Al descubrirse las vitaminas a comienzos del siglo veinte, se atribuye a las grasas alimenticias un nuevo papel que consiste en servir de vehículo a las vitaminas liposolubles. La dieta debe contener por tanto una cierta proporción de grasa a fin de satisfacer las necesidades de vitaminas liposolubles, que en los alimentos se encuentran asociadas con los componentes lipídicos de los mismos.
En 1929, los estudios realizados por Burr y Burr, en el Departamento de Bioquímica de la Universidad de Minnesota, pusieron de manifiesto la producción de un síndrome de deficiencia nutritiva en los animales de experimentación sometidos a una dieta desprovista de grasa. Pudo deducirse de estos experimentos que el organismo animal requiere el aporte alimenticio de ciertos ácidos grasos que no es capaz de sintetizar, y que son necesarios para su nutrición.

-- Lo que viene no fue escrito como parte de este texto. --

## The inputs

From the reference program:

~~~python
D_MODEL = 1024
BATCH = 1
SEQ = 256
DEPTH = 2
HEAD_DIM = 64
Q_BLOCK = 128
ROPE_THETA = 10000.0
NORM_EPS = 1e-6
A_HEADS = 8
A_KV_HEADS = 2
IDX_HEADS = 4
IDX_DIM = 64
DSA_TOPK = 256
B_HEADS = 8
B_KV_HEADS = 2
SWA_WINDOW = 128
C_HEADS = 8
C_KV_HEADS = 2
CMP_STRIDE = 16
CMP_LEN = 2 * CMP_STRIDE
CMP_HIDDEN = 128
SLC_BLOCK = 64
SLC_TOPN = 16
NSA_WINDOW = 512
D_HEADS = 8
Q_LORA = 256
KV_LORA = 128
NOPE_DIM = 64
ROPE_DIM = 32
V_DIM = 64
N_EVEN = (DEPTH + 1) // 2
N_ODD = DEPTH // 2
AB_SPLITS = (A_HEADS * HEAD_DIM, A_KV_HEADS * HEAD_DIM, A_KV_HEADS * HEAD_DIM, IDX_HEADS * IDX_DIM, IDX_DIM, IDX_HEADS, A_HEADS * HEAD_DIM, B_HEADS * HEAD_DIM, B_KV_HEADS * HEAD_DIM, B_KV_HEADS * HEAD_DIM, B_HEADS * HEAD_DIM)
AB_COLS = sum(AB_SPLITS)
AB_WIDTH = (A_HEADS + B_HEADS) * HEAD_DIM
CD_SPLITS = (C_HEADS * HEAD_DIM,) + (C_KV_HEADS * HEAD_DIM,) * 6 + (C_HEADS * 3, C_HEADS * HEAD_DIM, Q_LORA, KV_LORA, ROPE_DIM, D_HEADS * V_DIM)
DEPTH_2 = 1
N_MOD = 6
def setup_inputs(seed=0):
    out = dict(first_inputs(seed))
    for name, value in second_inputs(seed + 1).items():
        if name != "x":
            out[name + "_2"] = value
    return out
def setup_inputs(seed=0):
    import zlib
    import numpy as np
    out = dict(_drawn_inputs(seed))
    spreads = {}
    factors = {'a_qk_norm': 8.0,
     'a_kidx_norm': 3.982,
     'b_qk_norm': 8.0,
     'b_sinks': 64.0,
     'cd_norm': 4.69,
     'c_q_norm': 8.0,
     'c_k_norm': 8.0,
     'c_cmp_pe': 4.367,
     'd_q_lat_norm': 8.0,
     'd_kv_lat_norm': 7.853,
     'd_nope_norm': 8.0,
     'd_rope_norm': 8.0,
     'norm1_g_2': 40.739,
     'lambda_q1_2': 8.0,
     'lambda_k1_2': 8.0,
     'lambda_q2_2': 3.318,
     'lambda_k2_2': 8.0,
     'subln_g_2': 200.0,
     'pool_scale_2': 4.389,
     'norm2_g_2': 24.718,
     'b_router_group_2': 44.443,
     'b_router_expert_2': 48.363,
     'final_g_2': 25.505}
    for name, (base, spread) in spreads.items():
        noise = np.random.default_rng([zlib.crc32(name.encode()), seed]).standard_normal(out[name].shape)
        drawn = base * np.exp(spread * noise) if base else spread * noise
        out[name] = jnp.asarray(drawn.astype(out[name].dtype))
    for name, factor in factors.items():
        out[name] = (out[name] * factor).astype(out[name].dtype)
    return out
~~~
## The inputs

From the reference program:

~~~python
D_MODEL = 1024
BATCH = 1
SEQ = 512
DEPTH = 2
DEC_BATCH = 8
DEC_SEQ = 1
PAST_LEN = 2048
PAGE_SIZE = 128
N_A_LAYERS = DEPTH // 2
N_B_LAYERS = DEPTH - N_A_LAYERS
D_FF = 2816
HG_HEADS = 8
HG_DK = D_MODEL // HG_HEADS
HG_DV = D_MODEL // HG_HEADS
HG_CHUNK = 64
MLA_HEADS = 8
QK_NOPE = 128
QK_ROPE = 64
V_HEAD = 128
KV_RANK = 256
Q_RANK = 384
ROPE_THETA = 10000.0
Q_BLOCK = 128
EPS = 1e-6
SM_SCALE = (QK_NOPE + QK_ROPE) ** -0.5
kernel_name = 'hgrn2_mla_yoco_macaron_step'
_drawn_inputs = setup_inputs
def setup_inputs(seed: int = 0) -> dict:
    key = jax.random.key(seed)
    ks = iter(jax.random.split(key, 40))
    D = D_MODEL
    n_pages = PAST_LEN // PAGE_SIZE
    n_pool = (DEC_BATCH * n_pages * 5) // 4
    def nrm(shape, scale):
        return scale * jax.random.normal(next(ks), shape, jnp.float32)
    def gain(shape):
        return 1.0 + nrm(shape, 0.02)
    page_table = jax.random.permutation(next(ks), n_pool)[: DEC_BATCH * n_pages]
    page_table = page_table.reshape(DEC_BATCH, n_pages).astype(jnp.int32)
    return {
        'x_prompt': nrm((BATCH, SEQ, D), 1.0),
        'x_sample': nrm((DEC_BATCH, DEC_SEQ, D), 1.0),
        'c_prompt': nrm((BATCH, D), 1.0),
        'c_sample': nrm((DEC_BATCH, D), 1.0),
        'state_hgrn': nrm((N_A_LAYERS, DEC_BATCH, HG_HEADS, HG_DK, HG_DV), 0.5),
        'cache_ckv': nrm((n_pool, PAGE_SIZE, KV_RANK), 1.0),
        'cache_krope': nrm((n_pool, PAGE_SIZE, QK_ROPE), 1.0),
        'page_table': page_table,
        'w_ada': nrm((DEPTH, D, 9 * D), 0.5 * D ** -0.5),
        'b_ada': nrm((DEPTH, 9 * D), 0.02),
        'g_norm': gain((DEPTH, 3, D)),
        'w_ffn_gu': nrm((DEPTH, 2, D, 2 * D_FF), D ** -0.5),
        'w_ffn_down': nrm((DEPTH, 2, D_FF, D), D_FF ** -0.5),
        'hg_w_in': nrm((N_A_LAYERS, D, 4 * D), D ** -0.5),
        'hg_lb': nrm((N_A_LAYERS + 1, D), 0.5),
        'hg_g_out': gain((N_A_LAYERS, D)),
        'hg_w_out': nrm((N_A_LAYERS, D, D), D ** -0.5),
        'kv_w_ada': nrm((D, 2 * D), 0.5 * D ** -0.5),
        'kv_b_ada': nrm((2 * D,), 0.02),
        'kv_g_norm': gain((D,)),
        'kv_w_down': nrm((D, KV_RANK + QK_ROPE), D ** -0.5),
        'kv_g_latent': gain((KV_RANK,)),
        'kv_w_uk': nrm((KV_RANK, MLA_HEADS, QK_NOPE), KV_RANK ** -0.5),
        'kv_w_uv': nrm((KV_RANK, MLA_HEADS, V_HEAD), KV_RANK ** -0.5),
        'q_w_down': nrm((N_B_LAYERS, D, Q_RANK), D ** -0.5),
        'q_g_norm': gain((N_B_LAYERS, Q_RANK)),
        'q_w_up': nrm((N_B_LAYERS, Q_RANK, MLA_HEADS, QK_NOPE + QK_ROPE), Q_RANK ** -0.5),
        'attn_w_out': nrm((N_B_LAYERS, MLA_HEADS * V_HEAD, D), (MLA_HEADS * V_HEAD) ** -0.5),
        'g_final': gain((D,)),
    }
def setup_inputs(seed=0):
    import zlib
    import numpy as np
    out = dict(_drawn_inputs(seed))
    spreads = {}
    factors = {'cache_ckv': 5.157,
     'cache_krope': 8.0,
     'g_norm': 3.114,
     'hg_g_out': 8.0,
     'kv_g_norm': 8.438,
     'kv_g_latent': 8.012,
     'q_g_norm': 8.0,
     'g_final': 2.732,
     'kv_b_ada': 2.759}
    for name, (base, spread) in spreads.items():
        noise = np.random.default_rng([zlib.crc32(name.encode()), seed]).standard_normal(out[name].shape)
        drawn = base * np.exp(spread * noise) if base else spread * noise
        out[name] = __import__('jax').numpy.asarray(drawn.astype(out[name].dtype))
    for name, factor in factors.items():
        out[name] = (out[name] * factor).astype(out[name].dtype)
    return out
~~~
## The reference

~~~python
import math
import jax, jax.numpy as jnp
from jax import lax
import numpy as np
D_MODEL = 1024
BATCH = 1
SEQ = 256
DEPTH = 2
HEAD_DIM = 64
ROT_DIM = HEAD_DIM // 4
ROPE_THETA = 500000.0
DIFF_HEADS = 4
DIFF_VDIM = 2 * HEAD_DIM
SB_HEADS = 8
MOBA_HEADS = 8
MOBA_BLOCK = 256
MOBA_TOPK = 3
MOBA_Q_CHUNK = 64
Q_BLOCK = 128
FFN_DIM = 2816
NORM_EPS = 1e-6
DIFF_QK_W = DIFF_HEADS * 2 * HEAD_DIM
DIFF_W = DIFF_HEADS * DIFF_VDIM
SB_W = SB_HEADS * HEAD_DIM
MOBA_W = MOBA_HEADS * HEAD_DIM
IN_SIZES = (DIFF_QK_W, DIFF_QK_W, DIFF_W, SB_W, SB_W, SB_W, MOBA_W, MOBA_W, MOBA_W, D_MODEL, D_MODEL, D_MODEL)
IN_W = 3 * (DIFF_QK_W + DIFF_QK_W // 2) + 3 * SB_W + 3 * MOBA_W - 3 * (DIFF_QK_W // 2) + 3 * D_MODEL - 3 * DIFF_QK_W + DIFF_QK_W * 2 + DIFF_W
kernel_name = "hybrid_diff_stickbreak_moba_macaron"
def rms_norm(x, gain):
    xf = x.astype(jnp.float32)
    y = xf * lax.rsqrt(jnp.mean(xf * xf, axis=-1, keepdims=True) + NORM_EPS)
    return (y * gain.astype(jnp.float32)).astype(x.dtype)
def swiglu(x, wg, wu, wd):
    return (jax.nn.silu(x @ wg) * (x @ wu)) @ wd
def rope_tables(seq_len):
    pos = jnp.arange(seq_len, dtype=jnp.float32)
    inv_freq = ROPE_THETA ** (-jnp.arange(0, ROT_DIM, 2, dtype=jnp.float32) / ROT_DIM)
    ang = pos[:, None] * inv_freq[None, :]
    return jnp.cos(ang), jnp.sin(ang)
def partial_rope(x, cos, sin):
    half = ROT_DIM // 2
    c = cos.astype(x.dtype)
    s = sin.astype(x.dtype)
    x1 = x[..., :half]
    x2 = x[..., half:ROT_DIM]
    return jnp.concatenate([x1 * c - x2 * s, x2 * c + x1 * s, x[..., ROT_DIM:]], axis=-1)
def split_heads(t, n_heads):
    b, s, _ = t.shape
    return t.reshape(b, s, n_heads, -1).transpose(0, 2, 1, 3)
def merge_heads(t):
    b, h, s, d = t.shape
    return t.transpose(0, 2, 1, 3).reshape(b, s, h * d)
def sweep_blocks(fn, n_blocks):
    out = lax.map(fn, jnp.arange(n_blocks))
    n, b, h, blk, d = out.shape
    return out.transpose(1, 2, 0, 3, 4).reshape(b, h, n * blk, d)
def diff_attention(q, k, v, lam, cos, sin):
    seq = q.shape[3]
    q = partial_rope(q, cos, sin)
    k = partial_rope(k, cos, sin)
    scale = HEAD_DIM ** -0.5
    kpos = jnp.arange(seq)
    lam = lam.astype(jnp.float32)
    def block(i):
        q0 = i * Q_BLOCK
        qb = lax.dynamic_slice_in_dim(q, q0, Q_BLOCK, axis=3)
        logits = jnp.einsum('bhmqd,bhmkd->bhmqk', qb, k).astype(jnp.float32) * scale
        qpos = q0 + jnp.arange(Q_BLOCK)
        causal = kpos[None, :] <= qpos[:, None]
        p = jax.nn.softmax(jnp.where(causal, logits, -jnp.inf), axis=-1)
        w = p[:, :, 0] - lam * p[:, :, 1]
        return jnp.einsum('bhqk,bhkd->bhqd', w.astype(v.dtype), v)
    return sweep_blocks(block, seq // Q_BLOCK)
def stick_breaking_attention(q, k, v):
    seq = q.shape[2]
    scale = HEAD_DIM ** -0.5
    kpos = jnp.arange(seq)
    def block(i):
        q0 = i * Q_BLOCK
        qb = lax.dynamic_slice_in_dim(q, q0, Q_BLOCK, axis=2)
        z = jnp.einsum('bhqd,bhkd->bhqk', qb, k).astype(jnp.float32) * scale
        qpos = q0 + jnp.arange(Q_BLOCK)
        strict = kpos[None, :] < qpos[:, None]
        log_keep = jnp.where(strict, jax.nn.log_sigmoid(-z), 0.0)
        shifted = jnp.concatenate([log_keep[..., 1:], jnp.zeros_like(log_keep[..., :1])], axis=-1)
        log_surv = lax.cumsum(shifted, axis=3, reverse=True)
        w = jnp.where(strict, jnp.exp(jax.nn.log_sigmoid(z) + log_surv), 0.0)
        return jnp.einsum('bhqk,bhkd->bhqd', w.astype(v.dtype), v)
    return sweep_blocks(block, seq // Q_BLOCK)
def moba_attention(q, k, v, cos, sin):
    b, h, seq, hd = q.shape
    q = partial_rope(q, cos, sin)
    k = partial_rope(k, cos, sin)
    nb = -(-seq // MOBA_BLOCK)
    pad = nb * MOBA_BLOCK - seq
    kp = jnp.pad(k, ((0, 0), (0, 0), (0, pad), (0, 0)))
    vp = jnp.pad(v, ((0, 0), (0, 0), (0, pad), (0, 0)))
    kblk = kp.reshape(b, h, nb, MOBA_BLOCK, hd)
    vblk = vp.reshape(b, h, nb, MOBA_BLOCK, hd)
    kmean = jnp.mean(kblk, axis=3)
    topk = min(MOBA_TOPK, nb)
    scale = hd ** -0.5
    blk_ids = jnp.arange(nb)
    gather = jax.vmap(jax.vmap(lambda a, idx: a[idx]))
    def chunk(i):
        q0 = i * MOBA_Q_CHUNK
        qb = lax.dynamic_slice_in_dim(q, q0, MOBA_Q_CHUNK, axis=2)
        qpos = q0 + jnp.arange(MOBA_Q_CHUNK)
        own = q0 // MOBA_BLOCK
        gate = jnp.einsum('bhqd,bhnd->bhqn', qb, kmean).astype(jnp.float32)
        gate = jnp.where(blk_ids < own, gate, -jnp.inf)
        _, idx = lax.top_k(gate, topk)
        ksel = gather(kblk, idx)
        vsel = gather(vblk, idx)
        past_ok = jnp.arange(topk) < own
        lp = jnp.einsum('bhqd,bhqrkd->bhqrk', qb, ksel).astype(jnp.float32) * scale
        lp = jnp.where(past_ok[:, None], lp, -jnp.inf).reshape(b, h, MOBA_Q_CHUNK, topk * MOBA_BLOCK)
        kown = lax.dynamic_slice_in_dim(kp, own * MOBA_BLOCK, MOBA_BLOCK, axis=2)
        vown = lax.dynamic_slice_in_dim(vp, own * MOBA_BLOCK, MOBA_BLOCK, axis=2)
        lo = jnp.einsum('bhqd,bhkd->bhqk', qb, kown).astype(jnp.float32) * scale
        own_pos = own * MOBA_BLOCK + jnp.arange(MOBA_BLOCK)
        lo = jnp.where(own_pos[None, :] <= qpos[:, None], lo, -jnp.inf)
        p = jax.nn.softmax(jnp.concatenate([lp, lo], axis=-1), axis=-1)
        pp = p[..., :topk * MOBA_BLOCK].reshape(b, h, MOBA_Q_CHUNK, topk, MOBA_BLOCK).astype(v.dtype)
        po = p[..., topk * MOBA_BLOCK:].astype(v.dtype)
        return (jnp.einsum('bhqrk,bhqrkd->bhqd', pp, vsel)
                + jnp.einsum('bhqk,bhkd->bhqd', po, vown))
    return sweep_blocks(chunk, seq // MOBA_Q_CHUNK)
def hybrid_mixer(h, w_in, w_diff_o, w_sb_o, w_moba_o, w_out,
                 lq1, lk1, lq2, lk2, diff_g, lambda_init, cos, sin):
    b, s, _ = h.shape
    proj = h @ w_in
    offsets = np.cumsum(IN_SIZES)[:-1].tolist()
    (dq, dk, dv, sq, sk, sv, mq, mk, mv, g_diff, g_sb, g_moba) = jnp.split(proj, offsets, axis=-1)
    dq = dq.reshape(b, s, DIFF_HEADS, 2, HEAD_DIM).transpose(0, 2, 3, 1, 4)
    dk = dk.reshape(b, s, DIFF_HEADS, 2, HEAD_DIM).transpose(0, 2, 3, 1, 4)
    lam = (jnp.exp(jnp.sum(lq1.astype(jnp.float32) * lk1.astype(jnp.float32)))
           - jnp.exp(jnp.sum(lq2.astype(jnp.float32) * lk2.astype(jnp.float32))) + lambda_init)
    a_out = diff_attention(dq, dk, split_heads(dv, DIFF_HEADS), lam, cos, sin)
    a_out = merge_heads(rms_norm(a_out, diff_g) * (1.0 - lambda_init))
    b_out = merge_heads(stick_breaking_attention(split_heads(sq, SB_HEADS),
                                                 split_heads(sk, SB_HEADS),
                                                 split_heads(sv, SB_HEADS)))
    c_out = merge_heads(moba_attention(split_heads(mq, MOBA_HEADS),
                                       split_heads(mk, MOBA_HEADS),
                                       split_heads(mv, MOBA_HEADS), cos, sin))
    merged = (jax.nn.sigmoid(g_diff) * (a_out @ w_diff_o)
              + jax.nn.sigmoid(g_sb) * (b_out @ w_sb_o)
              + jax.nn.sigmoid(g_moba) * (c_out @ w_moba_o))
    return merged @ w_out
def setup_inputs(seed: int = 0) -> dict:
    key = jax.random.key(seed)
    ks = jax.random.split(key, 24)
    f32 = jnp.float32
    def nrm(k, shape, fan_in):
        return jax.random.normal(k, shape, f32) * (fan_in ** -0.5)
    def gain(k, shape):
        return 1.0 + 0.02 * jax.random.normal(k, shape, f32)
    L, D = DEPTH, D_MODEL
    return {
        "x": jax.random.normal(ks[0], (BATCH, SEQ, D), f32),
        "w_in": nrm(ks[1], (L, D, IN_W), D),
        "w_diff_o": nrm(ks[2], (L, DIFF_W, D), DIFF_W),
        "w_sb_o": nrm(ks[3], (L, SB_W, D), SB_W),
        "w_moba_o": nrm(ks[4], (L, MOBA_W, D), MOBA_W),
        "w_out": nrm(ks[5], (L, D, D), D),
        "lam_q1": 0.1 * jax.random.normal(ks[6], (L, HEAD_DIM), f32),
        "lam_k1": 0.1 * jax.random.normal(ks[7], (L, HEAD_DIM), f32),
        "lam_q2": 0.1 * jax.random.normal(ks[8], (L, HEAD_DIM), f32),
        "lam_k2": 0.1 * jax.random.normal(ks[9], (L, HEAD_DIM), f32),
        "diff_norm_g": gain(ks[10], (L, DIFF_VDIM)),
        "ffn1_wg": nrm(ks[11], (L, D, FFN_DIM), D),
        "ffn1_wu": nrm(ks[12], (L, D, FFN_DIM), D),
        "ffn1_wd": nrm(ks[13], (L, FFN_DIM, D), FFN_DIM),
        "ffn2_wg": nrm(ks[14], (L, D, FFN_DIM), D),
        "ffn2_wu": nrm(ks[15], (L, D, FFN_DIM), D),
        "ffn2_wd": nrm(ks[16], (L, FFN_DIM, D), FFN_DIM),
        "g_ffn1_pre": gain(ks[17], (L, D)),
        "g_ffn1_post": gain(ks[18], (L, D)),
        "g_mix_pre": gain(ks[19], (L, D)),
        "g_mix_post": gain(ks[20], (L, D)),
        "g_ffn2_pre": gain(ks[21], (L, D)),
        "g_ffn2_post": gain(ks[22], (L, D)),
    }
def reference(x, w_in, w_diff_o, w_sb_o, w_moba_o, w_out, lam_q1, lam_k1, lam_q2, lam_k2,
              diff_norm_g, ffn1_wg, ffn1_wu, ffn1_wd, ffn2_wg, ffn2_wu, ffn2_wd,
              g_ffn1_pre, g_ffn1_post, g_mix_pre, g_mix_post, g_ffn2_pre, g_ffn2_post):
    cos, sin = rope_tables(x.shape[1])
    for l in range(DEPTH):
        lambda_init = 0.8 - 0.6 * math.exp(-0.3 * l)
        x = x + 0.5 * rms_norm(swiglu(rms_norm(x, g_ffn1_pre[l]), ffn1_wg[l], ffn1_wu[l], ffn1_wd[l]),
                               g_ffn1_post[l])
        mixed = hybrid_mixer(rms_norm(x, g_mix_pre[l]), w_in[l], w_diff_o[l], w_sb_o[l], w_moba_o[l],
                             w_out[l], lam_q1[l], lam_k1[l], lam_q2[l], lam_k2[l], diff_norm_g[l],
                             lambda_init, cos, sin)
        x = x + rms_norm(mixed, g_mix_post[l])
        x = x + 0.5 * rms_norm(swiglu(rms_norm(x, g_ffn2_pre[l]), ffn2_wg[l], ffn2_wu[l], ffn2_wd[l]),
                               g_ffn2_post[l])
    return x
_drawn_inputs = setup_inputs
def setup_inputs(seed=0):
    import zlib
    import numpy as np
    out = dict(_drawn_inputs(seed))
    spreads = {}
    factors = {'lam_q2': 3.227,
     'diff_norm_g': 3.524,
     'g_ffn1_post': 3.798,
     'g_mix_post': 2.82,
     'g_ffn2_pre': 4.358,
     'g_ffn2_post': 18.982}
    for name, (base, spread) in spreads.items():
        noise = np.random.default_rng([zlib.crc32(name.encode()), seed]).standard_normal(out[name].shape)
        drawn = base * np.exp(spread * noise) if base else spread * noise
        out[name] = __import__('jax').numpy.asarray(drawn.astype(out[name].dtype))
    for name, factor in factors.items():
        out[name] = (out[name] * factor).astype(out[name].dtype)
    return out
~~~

Estos ácidos grasos fueron denominados por ello ácidos grasos «indispensables» o «esenciales» y durante algún tiempo fueron considerados análogos a una vitamina, dándoseles el nombre de vitamina F, denominación que no es empleada en la actualidad.
Se estableció así que la dieta debe contener una cierta cantidad de grasa a fin de poder satisfacer las necesidades de ácidos grasos esenciales. Dicha cantidad dependerá, evidentemente, del contenido en ácidos grasos esenciales de la grasa empleada.
A partir de la terminación de la segunda guerra mundial, el interés en el estudio de la patogenia de la arterosclerosis y sus complicaciones clínicas, como el infarto de miocardio, una importante causa de muerte en los países desarrollados, puso de relieve la existencia de una relación entre el consumo de grasa y el desarrollo de dicho proceso patológico. La llamada hipótesis dietética de la arterosclerosis postula que la influencia de las grasas de la dieta sobre el desarrollo de la lesión ateromatosa está relacionada con el efecto que las mismas ejercen sobre los niveles plasmáticos de lípidos y lipoproteínas. Aparece así otro papel para las grasas, que consiste en su capacidad para actuar como factores de regulación de las concentraciones de los lípidos del plasma, particularmente el colesterol, y su distribución entre las distintas lipoproteínas circulantes. Mucho del interés actual en el estudio del papel de las grasas en la nutrición humana está encaminado a establecer la cantidad y composición de las grasas de la dieta más favorables para mantener los niveles deseables de colesterol y lipoproteínas del plasma sanguíneo, en el intento de prevenir el desarrollo del proceso arterosclerótico y sus complicaciones clínicas.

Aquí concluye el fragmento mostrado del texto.